Я смотрю, народу совсем худо живётся. Насколько я помнила, сейчас с советским рублём творится очередная инфляция. Вот они и меняют кто что может друг у друга. При мне один дедуля сменял стакан табака на теплый ватник, который затем отдал за ведро картошки. Надо пройтись, посмотреть, что ещё тут есть. В последнее время сладкое уже не лезет, всё время хочу кислой капусты или огурцов.
— Вот такие, Люба, дела. Пришлось моей Наташе идти на фрицев ишачить. Соседи, конечно, на нас косятся, но а как иначе? Дети-то есть хотят каждый день, — женщина кивнула на девчушку лет пяти, которая крутилась рядом.

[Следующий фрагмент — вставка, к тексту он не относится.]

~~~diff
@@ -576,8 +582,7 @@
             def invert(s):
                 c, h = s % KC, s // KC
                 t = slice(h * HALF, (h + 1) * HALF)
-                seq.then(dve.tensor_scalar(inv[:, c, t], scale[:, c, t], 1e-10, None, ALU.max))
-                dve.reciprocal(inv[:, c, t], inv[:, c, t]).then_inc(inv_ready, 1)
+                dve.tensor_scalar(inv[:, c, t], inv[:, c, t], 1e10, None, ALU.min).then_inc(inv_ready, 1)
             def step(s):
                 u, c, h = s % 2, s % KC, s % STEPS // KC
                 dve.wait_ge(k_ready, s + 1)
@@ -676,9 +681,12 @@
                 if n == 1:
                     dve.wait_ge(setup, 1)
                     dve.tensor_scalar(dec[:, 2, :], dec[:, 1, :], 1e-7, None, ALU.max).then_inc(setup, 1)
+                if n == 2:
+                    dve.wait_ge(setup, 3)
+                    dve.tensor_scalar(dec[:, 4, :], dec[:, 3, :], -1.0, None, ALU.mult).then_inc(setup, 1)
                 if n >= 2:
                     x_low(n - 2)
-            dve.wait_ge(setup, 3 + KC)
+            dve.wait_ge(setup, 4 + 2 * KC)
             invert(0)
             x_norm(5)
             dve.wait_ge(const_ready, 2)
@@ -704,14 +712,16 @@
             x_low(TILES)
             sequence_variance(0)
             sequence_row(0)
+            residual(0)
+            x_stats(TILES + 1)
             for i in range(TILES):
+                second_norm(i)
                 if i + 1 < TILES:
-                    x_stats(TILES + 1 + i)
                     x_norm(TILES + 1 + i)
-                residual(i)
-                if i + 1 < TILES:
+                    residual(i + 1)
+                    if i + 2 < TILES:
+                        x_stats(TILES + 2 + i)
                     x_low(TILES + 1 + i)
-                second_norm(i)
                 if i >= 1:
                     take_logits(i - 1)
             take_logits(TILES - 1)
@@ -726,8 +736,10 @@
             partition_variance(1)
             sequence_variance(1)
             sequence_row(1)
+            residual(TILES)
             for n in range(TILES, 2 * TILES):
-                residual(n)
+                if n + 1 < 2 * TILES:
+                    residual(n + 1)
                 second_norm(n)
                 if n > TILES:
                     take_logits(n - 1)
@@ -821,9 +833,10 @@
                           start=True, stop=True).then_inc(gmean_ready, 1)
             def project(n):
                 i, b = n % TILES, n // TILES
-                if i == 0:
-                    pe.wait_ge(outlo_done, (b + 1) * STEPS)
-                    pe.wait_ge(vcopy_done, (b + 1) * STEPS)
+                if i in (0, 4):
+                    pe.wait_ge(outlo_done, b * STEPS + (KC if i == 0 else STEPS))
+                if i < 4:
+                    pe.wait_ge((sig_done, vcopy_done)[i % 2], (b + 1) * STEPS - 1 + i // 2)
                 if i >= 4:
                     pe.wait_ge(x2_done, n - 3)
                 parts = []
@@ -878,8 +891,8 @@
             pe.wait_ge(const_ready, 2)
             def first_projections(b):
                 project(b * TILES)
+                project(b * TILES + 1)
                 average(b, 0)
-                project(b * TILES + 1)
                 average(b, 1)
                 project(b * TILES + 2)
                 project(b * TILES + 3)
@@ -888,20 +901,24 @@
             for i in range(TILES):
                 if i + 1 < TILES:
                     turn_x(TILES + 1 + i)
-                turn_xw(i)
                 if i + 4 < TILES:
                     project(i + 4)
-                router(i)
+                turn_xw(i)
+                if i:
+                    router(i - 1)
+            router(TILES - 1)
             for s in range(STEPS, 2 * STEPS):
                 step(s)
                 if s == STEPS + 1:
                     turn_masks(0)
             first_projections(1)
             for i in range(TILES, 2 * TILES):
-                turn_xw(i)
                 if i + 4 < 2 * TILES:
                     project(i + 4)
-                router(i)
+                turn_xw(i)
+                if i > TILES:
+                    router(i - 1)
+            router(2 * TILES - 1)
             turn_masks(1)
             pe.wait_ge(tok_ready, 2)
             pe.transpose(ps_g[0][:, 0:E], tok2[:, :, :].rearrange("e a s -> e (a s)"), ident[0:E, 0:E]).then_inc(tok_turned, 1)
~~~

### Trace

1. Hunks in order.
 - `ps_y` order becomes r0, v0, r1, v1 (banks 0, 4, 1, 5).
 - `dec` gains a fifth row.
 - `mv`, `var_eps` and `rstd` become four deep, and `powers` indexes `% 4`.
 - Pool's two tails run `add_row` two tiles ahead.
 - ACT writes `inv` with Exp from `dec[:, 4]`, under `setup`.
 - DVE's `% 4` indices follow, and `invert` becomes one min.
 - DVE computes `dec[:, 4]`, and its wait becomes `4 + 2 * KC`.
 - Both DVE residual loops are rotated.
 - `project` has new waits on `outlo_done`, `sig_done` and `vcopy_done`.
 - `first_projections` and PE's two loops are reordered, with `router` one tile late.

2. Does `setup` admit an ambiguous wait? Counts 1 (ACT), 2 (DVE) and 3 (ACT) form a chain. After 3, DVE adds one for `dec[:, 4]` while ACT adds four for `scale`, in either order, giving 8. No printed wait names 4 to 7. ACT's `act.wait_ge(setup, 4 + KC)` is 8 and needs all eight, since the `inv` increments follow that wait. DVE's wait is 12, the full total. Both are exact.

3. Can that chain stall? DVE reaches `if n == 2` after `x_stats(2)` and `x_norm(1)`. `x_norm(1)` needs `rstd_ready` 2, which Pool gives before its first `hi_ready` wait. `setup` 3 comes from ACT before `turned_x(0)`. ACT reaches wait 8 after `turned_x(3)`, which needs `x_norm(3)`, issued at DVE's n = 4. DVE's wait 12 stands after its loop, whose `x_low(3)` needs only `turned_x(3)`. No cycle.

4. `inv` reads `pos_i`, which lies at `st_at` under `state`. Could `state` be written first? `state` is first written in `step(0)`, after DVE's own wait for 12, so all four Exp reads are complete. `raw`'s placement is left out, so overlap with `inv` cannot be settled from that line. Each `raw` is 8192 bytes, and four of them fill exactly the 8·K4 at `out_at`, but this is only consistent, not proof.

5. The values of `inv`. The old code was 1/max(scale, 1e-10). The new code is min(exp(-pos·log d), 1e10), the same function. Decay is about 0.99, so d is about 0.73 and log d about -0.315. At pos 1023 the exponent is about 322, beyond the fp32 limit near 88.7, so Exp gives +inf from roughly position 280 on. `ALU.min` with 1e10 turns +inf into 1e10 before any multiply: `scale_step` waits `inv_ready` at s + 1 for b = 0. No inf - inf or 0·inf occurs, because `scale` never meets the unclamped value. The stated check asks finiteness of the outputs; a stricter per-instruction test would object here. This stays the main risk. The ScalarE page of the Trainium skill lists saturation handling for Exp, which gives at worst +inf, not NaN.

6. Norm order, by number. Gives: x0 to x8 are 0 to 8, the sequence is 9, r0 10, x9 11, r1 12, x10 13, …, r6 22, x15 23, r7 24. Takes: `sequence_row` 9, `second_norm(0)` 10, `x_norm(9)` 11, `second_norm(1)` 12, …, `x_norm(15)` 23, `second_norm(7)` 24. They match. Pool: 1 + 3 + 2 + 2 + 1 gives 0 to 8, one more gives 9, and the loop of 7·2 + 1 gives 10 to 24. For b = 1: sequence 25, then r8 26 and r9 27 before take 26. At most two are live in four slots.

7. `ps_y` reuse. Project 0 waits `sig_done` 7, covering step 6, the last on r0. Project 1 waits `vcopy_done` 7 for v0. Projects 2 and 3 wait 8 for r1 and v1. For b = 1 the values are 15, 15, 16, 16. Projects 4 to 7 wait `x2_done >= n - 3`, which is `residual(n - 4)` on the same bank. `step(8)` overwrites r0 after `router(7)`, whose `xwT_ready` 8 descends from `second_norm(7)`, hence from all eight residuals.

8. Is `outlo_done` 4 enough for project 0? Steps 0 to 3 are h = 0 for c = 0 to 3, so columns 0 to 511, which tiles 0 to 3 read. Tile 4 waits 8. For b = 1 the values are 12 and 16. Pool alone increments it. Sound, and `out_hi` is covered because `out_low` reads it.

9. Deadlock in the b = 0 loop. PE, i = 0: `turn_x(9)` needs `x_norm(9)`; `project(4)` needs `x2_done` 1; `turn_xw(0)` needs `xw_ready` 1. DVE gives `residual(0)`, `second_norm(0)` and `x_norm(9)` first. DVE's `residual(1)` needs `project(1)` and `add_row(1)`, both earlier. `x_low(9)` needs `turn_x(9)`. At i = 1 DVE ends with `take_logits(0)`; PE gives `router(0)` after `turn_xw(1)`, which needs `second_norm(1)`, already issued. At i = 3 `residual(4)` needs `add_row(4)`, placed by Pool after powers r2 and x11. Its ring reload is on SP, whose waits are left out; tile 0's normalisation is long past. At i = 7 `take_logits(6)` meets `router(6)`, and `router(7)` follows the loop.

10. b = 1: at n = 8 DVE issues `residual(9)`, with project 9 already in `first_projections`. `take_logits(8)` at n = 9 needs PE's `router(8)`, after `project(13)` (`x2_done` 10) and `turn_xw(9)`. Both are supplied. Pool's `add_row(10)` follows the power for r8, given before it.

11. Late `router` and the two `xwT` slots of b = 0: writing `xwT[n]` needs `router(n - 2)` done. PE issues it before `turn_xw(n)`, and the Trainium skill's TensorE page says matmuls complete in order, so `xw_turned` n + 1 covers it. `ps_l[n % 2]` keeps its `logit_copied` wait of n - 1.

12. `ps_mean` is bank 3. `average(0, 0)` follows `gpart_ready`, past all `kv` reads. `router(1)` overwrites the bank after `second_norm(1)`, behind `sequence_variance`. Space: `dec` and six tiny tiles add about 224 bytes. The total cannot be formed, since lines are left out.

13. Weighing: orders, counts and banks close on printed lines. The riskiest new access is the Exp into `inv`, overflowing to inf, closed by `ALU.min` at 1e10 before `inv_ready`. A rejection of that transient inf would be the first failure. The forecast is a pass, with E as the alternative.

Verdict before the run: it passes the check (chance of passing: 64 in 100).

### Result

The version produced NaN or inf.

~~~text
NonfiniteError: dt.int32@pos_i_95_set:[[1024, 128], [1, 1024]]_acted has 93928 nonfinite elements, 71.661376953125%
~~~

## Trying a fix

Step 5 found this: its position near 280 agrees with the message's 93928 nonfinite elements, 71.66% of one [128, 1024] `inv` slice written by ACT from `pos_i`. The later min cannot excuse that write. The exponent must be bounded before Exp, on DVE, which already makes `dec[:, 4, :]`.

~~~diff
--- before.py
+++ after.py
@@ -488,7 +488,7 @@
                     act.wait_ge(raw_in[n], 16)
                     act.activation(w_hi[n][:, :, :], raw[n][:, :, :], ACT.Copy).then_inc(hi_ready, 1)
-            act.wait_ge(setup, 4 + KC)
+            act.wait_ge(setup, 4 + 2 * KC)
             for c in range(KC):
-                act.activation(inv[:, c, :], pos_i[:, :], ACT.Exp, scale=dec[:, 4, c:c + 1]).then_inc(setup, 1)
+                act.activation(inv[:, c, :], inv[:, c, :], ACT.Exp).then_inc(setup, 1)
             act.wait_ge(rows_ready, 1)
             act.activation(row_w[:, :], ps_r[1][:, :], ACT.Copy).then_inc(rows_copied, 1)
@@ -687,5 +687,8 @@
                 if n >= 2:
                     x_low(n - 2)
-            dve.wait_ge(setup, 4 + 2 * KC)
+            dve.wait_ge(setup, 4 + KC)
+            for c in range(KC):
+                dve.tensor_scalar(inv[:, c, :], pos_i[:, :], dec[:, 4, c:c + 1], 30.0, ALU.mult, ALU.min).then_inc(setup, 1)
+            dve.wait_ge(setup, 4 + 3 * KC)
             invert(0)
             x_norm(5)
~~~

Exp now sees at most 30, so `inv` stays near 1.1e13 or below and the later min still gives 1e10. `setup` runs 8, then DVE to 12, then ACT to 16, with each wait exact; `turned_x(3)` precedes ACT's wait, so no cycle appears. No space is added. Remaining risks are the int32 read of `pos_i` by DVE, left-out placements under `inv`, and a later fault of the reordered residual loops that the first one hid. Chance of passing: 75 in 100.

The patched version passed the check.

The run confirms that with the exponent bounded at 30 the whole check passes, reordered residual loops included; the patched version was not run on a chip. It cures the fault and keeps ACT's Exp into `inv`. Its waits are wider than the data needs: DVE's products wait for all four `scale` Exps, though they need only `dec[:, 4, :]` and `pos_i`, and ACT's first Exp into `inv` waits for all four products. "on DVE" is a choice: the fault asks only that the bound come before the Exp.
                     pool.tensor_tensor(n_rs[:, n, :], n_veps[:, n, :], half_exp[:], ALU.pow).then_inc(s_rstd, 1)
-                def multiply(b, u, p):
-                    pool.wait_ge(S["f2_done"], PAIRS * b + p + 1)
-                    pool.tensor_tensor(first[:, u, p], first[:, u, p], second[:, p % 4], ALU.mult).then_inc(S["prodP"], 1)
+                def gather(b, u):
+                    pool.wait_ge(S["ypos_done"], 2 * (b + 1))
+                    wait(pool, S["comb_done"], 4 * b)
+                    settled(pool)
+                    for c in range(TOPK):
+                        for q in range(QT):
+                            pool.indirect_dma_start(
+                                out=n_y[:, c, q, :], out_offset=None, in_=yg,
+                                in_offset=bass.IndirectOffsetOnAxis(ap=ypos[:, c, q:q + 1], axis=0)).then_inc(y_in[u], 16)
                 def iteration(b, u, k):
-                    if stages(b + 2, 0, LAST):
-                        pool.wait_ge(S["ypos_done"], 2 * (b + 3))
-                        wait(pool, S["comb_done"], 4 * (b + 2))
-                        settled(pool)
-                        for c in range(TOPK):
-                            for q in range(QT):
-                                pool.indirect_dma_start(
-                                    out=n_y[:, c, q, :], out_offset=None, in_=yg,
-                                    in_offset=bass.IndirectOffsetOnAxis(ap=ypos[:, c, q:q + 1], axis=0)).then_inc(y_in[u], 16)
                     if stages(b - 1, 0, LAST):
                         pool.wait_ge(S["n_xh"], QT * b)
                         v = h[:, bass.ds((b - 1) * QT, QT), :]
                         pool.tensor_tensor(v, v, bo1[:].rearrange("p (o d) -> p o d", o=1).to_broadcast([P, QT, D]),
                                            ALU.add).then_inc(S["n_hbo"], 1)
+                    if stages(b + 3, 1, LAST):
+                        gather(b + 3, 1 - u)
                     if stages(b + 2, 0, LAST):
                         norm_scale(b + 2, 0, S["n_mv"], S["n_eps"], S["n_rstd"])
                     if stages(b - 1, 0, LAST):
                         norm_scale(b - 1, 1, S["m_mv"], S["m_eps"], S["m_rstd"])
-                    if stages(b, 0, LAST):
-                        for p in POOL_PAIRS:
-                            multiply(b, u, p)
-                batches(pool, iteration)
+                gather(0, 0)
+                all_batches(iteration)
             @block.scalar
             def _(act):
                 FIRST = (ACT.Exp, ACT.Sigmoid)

— И ведь непонятно вообще, чем всё это закончится, — сочувственно покивала её соседка.
Я придирчиво осмотрела прилавок. Какая-то сушёная рыба, банка мёда, сушёные грибы и, как бы, всё. Вот я дурында, размечталась о вкусняхах, хоть бы подумала, ну, кто этим летом стал бы крутить банки с соленьями, да ещё в городе, где толком и огородов-то нет.
— Вы что-то хотели? — разглядев во мне потенциальную покупательницу, тётка услужливо заулыбалась.
— Подскажите, есть ли где-нибудь мастер по гравировке?
Она задумалась.
— Есть. Пройдёте через этот сквер, там ещё ресторан для… ваших. Вот рядом был раньше магазин, где всякие цацки продавали.
Время у меня ещё есть, так что можно прогуляться. Я без труда нашла бывший ювелирный, удивившись, что он ещё работает. Ну, как работает… Разумеется, всё ценное немчура уже подмотала, но предприимчивый хозяин быстренько нашёл как заработать. Ну, а что? Немцы же народ сентиментальный, видно не одной мне пришла в голову идея выбить красивую фразочку. Перед прилавком стоял здоровенный немец, что-то раздражённо объясняя перепуганному мужчине. — Сделаешь надпись «Моей дорогой Хельге от Стефана».